Exercise>
Look below and pull out each line with the word "inputs".

-*-

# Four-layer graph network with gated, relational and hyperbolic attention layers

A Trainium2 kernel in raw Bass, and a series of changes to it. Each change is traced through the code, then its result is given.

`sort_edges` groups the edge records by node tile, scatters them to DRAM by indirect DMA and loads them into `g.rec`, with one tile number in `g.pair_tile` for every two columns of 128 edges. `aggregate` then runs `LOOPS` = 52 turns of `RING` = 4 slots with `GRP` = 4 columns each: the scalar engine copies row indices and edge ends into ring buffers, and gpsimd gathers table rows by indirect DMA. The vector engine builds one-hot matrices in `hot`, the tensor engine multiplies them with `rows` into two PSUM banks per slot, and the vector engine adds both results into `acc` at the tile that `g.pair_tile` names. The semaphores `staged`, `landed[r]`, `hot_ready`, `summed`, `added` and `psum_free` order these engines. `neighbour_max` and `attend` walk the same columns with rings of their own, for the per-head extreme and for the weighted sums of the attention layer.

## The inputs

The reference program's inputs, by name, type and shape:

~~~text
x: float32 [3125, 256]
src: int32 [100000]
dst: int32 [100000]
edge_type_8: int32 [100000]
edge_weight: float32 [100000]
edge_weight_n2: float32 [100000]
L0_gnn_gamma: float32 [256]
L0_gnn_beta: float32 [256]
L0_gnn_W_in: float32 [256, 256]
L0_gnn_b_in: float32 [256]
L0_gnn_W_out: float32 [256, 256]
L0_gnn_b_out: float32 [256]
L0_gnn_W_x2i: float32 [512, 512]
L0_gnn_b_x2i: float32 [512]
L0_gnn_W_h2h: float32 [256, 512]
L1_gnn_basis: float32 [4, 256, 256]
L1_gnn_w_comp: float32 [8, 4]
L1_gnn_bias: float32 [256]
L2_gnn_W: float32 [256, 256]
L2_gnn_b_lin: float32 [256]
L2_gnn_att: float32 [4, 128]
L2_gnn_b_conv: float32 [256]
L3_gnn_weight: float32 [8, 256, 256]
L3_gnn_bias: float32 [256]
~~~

-*-

Response below>
## The inputs
The reference program's inputs, by name, type and shape:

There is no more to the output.